Promotional Eligibility
To qualify for a premium promotional offer, restaurants must have >50 ratings and an average rating >4. The qualifying restaurants are:
- Blue Ribbon Fried Chicken
- Blue Ribbon Sushi
- Shake Shack
- The Meatball Shop
5. Conclusions & Strategic Recommendations
Conclusions
- Revenue Concentration: A tiny fraction of restaurants (less than 3%) drives a massive portion of the revenue. This presents both a success story and a risk of over-reliance on a few partners.
- The Weekend Surge: The platform is primarily a weekend service. Weekday lunch and dinner slots represent a significant underutilized capacity for the delivery fleet.
- Feedback Limitations: The lack of negative ratings (1–2 stars) and the high volume of “Not given” ratings suggests the feedback loop is broken or incomplete.
Recommendations
- Workplace Marketing: Implement a “Weekday Lunch” campaign targeting office buildings and co-working spaces to balance the weekend-heavy order load.
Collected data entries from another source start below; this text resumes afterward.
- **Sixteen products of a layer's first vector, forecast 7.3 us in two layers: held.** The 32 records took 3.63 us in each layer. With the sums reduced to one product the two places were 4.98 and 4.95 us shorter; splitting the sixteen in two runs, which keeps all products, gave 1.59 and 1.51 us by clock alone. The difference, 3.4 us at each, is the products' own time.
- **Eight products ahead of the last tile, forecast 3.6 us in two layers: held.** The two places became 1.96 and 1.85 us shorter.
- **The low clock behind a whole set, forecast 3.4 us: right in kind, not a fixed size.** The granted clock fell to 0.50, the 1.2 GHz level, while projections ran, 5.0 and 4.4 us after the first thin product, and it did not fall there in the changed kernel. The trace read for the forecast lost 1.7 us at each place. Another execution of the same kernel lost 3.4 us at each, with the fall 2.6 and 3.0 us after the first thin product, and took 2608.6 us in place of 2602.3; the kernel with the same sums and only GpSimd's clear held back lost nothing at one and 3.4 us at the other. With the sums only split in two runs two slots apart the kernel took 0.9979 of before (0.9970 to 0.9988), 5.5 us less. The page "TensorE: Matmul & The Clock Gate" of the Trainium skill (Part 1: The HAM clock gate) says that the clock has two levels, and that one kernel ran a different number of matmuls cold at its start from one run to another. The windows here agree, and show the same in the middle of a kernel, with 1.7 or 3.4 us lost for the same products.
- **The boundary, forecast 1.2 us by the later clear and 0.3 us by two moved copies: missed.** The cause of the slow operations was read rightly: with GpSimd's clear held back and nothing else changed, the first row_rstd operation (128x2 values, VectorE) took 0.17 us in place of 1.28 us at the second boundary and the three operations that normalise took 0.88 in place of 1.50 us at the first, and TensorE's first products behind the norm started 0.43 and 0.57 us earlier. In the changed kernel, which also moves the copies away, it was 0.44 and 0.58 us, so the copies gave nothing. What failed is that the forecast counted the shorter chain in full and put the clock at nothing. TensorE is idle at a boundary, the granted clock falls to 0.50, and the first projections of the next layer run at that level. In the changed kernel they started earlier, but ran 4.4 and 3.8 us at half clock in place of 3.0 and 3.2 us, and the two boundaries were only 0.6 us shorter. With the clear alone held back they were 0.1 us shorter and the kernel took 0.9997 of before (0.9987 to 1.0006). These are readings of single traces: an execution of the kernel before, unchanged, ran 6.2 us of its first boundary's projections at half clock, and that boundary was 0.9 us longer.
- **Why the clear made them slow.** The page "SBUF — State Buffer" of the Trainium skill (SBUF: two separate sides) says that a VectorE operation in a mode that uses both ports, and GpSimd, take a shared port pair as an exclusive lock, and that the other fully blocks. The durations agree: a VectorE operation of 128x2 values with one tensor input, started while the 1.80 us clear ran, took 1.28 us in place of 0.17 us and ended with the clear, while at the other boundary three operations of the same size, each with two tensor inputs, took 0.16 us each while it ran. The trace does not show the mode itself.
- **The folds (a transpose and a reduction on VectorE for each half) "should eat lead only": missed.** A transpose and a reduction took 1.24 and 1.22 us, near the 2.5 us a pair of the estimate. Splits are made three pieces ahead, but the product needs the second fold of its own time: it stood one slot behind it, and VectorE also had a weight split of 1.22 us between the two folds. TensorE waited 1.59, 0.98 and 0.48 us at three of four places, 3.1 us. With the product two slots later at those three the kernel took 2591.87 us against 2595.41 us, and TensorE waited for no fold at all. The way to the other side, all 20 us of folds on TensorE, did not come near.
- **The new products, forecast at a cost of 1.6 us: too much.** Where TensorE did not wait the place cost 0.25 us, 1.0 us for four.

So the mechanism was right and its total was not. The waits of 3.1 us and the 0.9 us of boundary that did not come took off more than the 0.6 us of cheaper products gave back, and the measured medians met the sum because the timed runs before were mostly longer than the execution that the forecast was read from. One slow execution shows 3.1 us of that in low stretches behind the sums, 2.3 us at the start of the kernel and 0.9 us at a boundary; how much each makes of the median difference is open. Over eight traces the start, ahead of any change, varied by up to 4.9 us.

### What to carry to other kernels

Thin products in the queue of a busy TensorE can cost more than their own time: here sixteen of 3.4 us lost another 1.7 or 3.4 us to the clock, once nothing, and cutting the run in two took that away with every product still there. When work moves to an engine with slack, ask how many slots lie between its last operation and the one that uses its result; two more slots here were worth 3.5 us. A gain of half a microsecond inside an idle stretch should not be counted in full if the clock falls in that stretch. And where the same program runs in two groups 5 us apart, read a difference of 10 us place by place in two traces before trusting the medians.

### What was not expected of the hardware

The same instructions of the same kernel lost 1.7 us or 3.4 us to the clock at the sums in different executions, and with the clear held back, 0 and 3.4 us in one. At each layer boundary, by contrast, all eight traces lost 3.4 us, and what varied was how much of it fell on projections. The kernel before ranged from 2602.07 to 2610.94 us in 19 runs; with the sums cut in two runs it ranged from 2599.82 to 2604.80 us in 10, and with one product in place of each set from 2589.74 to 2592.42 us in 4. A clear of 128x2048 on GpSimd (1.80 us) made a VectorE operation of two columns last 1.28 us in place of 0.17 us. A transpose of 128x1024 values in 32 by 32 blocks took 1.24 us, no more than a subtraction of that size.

- Growth Support for Mid-Tier Restaurants: Create “How to Grow” playbooks for restaurants with high ratings but low order volume, sharing best practices from top performers like Shake Shack.
- Incentivized Ratings: Offer small delivery discounts or “loyalty points” to customers who provide ratings, specifically aiming to reduce the “Not given” segment.
- Expand Family-Sized Options: Since most orders are currently between $10–$25, there is an opportunity to market “Family Bundles” or “Party Platters” to increase the average order value (AOV) above the $40 mark.
- Data Enhancement: Future iterations of this analysis should include order dates and geographic data (Zip Codes) to perform seasonal trend analysis and identify neighborhood-specific demand clusters.